В классе творилось невообразимое: гимназисты скакали по партам, девчонки визжали, звенели перья в коробках. На доске было написано: «Да здравствует Россия!» и «Долой Брестский мир!»
Пуля-Дура метался между рядами:
— Тише, ребятки… Умоляю вас, тише!
Отчаявшись, он без сил опустился на стул, снова вскочил — брюки сзади были испачканы мелом (кто-то нарочно измазал сиденье). Класс притих, ожидая реакции, но Пуля-Дура ничего не заметил.

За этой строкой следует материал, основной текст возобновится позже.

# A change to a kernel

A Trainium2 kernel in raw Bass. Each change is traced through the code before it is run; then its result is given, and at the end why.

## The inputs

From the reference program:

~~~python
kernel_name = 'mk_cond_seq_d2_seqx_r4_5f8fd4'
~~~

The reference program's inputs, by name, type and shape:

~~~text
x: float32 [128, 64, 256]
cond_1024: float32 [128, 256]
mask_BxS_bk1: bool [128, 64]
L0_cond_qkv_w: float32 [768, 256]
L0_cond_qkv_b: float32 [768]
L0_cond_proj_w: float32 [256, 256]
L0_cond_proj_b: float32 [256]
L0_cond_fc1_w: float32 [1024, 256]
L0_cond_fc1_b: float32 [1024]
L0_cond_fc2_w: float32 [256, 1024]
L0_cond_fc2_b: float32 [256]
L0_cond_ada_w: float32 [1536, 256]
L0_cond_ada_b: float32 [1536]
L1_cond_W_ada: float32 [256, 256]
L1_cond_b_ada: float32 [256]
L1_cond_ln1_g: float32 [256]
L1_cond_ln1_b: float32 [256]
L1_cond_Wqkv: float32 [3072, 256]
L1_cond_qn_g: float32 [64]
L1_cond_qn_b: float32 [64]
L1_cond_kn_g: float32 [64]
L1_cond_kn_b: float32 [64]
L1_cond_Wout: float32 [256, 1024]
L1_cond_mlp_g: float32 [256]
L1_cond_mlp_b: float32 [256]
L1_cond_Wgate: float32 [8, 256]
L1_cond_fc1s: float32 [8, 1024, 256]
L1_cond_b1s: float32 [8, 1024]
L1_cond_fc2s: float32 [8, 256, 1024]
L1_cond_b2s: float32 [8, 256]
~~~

— Товарищи ребятки! — возвысил он голос. — Я понимаю ваше негодование, но вы еще слишком юны, чтобы понимать значение международной политики. Наша задача — учить и учиться, чтобы слепить из вас достойных людей.
— Из себя сначала человека сделайте! — выкрикнул Жора и оглянулся на класс. — Вы как хотите, а я тут время тратить не буду.
Жора привык, что с него берут пример: он был заводилой, судьей на поединках и защитником мелкоты, когда старшие давили из нее «масло». Это из-за него семиклассники носили шинель внакидку и таскали ранец не за спиной, а в руках. Но когда он вышел из класса, никто не последовал за ним, даже Коля Рукавицын.
В коридоре Жора услышал насмешливый голос одного из «ремесленников»:
— А что вы хотели от графского родственника?
— Пусть с ним Губчека разбирается! — надрывно крикнул Пуля-Дура.
ГубЧК — это губернская чрезвычайная комиссия по борьбе с контрреволюцией, саботажем и спекуляцией. На всех заборах висели информационные листки с ее приказом номер один: запрещено скапливаться на улицах — патруль после двукратного предупреждения открывает огонь. Все граждане и организации обязаны доносить о призывах к свержению советской власти по телефону 9-43 или являться с докладом на Малую Покровскую — в особняк, реквизированный у Кузнецовых.
Во дворе возчики стаскивали с дровней дохлую лошадь, привезенную для мясных обедов. Вокруг нее столпились радостные «контролеры»:
— Щей наварим, а то суп из воблы вот уже где сидит!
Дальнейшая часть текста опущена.